(Beginning of Data supplied)
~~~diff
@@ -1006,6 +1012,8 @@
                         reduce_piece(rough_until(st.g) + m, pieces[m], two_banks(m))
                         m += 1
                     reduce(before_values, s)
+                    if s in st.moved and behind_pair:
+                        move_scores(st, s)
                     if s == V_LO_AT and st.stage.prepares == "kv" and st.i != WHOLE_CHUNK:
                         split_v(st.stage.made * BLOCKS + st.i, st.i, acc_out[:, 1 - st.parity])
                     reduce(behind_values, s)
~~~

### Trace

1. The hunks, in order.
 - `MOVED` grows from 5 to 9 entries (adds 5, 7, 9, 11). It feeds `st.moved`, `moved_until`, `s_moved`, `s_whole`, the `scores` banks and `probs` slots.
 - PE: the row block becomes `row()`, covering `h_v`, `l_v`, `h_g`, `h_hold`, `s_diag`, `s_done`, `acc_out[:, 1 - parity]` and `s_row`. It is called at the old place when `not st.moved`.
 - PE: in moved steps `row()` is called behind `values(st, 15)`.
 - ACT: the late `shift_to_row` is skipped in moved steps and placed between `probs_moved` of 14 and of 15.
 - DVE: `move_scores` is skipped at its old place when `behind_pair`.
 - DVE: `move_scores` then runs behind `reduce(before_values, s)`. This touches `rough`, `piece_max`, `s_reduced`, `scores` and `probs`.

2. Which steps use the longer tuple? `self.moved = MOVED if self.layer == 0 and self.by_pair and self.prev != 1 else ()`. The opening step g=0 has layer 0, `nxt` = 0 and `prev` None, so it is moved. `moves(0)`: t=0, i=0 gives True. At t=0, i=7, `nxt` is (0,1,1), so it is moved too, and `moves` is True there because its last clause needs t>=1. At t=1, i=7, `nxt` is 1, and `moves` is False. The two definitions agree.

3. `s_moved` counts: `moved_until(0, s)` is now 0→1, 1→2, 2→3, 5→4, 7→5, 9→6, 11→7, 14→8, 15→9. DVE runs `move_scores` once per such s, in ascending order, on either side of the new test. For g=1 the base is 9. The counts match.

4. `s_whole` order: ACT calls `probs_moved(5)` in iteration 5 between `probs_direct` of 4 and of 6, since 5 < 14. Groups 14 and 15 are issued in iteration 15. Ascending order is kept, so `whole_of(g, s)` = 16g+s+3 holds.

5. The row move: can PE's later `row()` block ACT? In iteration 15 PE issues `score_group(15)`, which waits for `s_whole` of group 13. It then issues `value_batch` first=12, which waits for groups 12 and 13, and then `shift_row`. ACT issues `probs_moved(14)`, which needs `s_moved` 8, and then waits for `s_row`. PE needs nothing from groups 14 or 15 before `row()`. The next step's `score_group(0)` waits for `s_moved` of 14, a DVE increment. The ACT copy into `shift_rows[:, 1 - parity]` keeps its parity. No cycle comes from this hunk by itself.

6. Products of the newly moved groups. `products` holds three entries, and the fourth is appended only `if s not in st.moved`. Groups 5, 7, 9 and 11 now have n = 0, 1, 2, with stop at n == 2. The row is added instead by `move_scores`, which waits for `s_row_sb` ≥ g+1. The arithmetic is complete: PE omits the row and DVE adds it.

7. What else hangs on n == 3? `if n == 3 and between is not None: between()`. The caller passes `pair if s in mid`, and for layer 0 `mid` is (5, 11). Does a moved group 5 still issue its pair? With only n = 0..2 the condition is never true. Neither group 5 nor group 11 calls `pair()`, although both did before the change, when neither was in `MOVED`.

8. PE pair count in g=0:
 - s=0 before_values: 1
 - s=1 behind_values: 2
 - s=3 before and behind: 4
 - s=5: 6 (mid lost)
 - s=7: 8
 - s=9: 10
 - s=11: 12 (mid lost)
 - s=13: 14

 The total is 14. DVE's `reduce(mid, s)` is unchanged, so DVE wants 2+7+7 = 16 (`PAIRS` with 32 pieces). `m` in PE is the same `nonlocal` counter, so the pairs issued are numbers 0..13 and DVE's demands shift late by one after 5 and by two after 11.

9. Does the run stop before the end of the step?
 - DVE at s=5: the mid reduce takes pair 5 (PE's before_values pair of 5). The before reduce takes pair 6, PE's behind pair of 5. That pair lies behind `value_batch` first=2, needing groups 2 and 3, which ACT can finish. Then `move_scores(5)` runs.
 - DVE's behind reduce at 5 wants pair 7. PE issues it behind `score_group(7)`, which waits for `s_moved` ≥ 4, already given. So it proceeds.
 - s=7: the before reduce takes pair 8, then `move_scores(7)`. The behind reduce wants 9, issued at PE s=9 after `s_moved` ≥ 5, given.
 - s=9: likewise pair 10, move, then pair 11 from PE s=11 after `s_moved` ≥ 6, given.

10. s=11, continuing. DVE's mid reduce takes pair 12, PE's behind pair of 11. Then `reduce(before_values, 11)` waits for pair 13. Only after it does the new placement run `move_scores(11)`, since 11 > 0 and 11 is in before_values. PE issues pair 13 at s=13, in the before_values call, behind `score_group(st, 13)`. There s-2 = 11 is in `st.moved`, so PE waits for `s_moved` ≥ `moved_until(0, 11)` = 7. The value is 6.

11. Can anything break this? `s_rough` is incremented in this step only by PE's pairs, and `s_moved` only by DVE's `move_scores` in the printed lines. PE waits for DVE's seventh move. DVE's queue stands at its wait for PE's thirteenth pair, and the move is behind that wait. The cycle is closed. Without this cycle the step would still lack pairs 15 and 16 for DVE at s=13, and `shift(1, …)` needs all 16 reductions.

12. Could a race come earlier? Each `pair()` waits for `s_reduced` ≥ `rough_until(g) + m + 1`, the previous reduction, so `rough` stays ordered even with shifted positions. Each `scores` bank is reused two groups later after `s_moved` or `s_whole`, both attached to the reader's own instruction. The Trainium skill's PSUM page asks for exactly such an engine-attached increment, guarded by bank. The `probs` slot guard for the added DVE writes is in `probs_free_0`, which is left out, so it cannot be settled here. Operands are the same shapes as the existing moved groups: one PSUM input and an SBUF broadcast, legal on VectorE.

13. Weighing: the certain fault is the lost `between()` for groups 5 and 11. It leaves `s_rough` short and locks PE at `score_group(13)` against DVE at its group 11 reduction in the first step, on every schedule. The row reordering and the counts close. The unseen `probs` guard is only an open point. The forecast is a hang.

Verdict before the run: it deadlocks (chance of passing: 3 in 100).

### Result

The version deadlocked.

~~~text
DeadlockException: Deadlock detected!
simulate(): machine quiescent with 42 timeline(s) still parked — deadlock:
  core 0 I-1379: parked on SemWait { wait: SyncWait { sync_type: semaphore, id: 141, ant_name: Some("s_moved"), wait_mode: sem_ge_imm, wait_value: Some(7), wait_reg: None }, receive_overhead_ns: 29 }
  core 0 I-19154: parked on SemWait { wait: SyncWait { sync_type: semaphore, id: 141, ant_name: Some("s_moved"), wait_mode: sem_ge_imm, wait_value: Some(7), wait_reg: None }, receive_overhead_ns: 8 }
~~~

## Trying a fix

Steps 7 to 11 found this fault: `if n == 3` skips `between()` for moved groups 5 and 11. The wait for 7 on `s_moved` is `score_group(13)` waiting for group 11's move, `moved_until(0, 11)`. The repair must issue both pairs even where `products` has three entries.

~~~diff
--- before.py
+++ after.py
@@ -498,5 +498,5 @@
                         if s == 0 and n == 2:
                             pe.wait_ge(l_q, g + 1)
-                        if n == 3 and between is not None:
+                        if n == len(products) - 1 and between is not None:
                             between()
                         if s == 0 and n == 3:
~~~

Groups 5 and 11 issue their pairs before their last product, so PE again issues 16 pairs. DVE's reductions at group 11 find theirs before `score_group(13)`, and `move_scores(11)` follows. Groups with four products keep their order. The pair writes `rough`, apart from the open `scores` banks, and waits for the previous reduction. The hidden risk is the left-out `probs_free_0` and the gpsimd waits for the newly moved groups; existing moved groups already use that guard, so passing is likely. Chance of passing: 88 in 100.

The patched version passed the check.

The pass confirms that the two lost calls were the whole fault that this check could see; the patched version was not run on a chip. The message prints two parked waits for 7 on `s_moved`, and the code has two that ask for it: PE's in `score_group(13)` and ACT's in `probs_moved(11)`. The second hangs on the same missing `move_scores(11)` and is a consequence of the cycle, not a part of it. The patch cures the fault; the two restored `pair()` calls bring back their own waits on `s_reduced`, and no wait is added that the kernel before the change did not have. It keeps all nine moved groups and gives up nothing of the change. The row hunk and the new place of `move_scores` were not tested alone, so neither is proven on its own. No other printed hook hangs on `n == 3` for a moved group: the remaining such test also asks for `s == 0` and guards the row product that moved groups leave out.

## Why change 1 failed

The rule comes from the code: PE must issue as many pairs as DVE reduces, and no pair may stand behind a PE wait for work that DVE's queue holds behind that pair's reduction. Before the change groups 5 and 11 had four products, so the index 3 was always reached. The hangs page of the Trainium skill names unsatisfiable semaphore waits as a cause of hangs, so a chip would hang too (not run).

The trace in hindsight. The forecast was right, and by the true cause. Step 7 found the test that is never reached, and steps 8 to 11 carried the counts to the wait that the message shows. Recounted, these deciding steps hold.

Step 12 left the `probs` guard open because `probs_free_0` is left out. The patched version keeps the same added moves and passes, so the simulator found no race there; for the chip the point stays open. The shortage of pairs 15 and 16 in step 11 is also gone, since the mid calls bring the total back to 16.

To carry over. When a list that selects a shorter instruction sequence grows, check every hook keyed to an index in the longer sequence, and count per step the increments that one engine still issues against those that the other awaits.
(End of Data supplied)
What the task requires:
Provide only the count of lines in the data above that include the string "Some".

Task response:
2